→ **WORK ORDER**:
Pull out every line below that holds the word "False".

→ **DATA TO PROCESS**:
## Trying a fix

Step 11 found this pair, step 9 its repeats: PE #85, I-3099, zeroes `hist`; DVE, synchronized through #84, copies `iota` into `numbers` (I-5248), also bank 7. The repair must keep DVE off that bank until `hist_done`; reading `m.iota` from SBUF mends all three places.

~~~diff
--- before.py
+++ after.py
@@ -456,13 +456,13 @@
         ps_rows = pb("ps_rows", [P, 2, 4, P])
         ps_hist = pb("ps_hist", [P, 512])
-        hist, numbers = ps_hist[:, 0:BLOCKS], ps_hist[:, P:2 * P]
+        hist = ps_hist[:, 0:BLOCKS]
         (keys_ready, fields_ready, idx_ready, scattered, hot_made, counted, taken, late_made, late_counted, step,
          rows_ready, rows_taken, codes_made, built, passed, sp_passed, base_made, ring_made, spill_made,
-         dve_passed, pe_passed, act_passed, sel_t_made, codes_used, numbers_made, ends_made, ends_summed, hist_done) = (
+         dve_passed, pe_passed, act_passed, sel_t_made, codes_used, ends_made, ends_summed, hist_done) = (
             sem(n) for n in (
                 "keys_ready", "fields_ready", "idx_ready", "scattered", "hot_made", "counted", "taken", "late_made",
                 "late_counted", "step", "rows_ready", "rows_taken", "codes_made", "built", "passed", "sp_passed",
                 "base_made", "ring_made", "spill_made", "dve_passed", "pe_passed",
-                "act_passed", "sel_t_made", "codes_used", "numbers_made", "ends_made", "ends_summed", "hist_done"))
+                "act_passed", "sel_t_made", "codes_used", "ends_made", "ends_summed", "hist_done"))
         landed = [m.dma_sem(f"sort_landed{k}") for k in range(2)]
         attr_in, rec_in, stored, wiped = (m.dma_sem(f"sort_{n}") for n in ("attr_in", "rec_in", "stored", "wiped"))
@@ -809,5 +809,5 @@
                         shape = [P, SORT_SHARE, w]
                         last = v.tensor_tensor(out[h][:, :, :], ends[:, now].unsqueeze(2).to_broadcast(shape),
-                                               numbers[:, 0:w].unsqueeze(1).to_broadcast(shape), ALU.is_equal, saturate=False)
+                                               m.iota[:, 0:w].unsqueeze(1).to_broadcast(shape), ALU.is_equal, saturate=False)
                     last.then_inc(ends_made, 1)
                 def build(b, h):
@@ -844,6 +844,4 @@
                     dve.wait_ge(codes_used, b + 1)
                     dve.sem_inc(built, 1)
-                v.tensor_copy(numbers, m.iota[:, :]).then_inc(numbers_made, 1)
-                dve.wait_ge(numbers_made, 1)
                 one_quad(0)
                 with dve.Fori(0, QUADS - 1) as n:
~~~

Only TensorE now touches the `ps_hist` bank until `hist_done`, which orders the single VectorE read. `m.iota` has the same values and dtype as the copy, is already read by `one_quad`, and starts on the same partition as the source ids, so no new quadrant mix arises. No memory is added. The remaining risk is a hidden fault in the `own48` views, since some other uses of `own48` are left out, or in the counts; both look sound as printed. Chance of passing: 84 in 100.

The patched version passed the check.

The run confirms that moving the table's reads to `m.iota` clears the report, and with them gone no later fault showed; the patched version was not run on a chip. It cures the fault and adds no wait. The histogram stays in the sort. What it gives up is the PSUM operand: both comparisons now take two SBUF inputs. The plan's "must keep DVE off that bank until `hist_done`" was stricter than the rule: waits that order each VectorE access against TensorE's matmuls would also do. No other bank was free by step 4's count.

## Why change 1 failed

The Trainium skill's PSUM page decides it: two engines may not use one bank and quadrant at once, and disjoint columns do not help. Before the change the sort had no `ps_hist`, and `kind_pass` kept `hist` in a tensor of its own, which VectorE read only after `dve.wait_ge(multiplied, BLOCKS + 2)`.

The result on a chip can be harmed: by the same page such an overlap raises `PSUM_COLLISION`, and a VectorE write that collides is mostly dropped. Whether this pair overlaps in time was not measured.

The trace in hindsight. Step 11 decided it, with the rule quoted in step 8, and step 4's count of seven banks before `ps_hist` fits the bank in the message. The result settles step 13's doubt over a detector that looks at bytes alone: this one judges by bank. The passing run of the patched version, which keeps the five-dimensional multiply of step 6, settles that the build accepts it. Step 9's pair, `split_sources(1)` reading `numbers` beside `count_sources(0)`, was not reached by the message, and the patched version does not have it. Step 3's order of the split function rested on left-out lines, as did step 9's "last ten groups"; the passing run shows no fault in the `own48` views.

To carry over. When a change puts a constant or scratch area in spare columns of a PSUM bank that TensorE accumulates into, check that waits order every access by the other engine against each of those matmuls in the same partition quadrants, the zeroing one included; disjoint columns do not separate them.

→ **RESPONSE TO THE EXERCISE**:
-                                               numbers[:, 0:w].unsqueeze(1).to_broadcast(shape), ALU.is_equal, saturate=False)
+                                               m.iota[:, 0:w].unsqueeze(1).to_broadcast(shape), ALU.is_equal, saturate=False)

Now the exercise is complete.